> Action item: Go through the records below and copy out every line holding "area".

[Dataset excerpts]
#####
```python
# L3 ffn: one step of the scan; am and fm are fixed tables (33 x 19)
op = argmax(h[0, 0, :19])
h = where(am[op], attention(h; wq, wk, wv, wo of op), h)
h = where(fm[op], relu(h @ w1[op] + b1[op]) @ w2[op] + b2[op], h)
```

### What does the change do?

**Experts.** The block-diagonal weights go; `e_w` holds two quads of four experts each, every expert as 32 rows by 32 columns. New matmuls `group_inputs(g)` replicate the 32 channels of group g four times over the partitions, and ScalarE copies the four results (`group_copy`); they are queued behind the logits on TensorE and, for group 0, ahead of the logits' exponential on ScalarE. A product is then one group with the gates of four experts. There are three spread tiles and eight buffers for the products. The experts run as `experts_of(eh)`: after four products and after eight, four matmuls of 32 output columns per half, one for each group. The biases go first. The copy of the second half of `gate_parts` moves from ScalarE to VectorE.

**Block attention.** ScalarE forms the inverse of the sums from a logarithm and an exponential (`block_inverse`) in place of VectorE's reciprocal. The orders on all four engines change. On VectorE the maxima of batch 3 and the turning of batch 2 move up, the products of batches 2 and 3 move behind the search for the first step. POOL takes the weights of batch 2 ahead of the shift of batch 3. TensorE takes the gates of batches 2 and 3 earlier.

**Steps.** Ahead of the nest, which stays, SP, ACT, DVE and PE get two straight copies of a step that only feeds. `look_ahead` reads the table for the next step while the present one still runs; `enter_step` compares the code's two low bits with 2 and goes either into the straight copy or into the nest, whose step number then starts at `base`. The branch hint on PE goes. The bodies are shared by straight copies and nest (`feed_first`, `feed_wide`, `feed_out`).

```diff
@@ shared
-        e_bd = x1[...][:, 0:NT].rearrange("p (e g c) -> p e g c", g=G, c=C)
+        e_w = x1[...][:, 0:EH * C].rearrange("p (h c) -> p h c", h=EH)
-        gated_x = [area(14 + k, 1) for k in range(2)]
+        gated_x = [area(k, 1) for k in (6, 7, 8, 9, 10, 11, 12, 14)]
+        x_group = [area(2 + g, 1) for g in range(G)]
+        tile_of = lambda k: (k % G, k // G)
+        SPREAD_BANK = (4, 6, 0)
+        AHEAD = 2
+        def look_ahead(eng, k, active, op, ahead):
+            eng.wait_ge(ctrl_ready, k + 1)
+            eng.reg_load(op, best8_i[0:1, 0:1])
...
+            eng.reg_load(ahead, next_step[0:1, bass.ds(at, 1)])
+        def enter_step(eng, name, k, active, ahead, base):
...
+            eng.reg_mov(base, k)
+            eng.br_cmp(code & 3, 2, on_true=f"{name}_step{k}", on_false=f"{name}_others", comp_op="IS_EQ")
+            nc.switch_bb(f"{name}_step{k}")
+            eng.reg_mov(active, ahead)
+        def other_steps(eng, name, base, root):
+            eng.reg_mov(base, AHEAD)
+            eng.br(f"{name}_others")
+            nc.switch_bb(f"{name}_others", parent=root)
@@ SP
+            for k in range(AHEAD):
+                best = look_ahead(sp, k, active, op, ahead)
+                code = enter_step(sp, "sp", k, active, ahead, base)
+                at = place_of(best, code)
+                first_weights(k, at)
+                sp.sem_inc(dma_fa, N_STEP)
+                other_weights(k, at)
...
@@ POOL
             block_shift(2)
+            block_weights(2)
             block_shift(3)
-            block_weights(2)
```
#####
> Solution:
-        gated_x = [area(14 + k, 1) for k in range(2)]
+        gated_x = [area(k, 1) for k in (6, 7, 8, 9, 10, 11, 12, 14)]
+        x_group = [area(2 + g, 1) for g in range(G)]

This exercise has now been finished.